Проспер Мериме – INFERNALIANA. Французская готическая проза XVIII–XIX веков (страница 29)
С этой роковой ночи, о Луций, спокойный сон мне заказан. Ни на благоуханном девичьем ложе, открытом лишь грезам любви, ни в неверной палатке, всякий вечер доставляющей страннику укрытие под иными небесами, ни даже в священном храме не найти мне спасения от ночных демонов. Лишь только, устав бороться с гибельным сном, я смежаю веки, как обступают меня те же чудища, что однажды вырвались на моих глазах из волшебного перстня Мерои. Они скачут вокруг меня, оглушают мой слух своими воплями, вселяют ужас в мою душу своими радостями и оскверняют мои дрожащие губы своими ласками — ласками гарпий.{67} Впереди всех парит Мероя, и из копны ее волос вырываются бледные всполохи. Да вот и вчера… она стала куда выше ростом… формы и черты ее остались прежними, но под пленительной внешностью, как сквозь легкую, прозрачную газовую ткань, с ужасом различал я опаленную солнцем кожу колдуньи и ее желтые, словно присыпанные серой члены; глаза ее, остановившиеся и лишенные выражения, налились кровью, кровавые слезы текли по впалым щекам, а простертая вперед рука оставляла в воздухе кровавый след…

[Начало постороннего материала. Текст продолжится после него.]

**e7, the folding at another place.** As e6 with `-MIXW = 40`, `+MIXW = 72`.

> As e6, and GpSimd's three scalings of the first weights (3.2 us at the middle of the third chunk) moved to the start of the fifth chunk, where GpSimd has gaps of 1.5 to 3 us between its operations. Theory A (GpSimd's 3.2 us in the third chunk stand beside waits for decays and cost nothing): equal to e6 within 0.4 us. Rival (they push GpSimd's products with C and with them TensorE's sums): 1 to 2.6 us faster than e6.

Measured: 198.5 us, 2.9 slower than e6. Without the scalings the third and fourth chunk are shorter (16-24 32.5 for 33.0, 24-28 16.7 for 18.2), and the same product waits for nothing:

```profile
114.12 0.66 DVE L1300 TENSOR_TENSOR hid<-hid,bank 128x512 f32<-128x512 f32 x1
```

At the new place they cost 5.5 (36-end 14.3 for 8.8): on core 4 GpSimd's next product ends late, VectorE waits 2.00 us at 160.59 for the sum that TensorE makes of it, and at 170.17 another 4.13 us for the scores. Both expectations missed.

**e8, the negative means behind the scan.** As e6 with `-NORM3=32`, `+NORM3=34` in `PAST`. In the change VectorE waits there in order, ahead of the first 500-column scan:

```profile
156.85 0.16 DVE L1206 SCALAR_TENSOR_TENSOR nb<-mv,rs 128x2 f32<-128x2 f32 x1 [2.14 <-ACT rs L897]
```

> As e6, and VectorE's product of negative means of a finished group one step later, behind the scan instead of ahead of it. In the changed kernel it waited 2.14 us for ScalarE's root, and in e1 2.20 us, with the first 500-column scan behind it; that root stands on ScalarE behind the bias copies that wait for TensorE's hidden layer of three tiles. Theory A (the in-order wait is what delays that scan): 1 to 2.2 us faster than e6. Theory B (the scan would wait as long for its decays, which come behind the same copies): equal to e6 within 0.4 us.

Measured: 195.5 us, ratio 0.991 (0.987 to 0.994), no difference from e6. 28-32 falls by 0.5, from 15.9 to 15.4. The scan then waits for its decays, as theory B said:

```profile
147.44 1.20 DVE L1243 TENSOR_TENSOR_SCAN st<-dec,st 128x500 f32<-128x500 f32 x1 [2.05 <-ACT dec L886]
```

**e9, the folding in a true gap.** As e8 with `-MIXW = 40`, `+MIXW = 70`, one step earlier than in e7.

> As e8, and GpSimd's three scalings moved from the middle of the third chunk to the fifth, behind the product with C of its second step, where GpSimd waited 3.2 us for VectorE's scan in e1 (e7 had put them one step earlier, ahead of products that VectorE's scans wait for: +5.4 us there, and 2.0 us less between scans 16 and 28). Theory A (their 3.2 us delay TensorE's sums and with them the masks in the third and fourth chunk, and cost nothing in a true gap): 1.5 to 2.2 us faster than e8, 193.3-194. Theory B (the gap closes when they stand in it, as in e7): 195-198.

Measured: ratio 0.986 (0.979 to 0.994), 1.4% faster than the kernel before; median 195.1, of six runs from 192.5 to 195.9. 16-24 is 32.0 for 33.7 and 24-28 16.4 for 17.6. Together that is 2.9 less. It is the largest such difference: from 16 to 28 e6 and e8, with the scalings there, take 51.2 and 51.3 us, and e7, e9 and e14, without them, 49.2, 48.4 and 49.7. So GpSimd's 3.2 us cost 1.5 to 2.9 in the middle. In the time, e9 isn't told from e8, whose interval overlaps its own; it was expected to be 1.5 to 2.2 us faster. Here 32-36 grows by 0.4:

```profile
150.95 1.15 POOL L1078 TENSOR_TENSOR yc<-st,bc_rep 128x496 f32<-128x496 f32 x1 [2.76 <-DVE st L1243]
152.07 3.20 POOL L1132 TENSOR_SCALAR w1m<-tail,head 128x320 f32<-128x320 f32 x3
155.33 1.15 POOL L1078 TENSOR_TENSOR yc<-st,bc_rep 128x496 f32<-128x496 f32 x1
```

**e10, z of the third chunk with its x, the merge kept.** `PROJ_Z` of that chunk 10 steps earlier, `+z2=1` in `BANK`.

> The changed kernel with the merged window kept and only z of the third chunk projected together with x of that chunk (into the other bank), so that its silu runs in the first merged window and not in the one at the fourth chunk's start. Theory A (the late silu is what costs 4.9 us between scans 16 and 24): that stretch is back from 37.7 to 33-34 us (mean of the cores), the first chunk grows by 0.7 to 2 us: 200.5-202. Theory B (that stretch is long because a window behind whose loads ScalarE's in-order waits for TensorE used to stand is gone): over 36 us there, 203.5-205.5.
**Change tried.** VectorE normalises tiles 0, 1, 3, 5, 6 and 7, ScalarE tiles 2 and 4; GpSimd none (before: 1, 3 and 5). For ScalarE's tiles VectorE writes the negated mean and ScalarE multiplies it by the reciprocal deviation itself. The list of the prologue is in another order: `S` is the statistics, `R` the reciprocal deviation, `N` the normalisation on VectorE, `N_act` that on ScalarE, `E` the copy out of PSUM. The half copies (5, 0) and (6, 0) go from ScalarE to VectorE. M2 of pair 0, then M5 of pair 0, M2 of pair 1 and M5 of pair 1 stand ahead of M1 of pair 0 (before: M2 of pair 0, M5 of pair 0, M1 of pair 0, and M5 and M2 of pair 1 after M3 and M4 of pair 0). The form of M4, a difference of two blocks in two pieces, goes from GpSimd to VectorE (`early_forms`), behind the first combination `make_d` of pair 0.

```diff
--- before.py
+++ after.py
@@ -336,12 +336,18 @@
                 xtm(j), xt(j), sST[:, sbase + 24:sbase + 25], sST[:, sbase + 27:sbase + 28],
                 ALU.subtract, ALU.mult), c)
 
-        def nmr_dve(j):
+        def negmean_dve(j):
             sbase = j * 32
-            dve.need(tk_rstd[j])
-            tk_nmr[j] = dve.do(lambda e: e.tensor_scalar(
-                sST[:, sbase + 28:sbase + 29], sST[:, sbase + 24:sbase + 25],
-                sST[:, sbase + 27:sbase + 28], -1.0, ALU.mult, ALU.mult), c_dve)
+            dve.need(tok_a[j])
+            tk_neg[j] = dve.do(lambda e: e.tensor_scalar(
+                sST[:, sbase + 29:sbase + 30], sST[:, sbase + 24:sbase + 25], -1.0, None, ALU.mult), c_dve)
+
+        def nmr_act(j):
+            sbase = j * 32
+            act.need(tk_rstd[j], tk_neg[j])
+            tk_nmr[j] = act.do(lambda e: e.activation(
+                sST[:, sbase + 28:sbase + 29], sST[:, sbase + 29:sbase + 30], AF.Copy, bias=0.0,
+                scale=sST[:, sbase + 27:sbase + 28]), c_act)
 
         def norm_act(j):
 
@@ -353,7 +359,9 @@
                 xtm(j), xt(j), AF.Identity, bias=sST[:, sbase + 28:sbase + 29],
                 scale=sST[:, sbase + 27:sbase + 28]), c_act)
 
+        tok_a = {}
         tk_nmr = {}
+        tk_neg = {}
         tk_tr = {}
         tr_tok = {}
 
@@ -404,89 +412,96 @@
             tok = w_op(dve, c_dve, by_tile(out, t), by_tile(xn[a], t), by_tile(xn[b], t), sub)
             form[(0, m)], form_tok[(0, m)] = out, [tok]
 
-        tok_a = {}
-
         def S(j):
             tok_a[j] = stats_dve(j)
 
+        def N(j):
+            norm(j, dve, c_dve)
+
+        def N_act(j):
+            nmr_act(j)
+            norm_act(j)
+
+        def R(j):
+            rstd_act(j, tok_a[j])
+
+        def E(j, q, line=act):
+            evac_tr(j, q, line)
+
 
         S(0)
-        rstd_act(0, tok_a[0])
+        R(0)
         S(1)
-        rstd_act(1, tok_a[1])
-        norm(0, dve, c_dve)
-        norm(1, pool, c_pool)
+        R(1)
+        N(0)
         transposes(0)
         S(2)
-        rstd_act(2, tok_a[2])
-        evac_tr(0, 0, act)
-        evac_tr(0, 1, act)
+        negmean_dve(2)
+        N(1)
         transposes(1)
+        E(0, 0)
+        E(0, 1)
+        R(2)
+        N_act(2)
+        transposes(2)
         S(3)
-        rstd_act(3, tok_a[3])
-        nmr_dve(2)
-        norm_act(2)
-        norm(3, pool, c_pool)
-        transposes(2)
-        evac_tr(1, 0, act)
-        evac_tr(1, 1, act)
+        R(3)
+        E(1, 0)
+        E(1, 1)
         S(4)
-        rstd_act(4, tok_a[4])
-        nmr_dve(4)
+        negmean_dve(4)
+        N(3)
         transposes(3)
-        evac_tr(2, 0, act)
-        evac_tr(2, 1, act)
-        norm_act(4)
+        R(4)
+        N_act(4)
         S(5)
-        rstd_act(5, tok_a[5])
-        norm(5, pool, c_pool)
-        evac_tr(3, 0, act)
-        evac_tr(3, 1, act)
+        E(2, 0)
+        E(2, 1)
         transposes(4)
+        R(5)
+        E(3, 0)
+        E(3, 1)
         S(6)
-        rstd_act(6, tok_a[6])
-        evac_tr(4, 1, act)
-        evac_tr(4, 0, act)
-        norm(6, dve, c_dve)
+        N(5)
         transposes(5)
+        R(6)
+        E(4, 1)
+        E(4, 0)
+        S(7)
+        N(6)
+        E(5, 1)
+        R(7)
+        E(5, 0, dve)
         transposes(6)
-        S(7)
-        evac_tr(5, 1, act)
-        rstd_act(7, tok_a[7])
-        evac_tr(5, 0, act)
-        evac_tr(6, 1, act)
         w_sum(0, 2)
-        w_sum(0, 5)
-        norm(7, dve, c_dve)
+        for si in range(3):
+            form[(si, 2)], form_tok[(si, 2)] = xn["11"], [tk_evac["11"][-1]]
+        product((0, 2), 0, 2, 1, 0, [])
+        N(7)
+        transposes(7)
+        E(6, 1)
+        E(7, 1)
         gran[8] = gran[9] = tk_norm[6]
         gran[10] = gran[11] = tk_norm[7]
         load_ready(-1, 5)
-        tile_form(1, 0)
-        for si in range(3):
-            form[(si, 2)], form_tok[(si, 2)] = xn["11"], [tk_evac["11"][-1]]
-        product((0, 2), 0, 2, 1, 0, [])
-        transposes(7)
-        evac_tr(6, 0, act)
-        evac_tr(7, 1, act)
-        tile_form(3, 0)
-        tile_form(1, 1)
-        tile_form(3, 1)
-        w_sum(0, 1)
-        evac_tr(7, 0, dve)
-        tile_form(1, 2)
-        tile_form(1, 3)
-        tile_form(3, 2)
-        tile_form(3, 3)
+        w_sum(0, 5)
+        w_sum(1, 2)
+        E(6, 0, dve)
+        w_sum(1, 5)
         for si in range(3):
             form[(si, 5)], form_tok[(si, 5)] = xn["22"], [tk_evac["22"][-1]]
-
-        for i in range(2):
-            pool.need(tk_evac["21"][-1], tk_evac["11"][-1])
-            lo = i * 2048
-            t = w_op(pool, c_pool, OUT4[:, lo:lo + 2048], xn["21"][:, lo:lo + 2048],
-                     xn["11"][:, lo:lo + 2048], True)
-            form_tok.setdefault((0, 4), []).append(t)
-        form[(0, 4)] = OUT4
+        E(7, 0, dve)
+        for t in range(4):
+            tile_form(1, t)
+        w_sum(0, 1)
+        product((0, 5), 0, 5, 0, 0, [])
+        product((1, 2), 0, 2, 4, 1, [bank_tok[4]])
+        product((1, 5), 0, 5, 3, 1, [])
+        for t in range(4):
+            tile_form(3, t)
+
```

«Ступай, — сказала она, поманив меня пальцем, прикосновение которого грозило мне смертью, — ступай и взгляни на царство, какое я дарю своему супругу, ибо я хочу, чтобы ты познал все владения ужаса и отчаяния…» Говоря это, она летела передо мной, то припадая к земле, то взмывая над нею, подобно огоньку пламени, теплящемуся на конце готового погаснуть факела. О, какую муку причиняла стремительно одолеваемая нами дорога всем моим чувствам! Как не терпелось, кажется, и самой колдунье поскорее добраться до цели! Вообрази себе мрачное подземелье, укрывающее останки всех невинных жертв, замученных колдуньей, вообрази, что среди этих искалеченных останков не было ни единого клочка плоти, который не сохранил бы способности стенать и плакать!.. Вообрази себе движущиеся, живые стены, смыкающиеся перед тобою и постепенно заключающие твои члены в тесное, ледяное узилище… Твоя сдавливаемая грудь вздымается, трепещет, рвется к свежему воздуху сквозь пыльные развалины, факельный чад, катакомбную сырость, ядовитое дыхание мертвецов… а демоны ночи все, как один, кричат, свистят, вопят или рычат тебе в уши, вселяя ужас: «Еще мгновение — и ты задохнешься!»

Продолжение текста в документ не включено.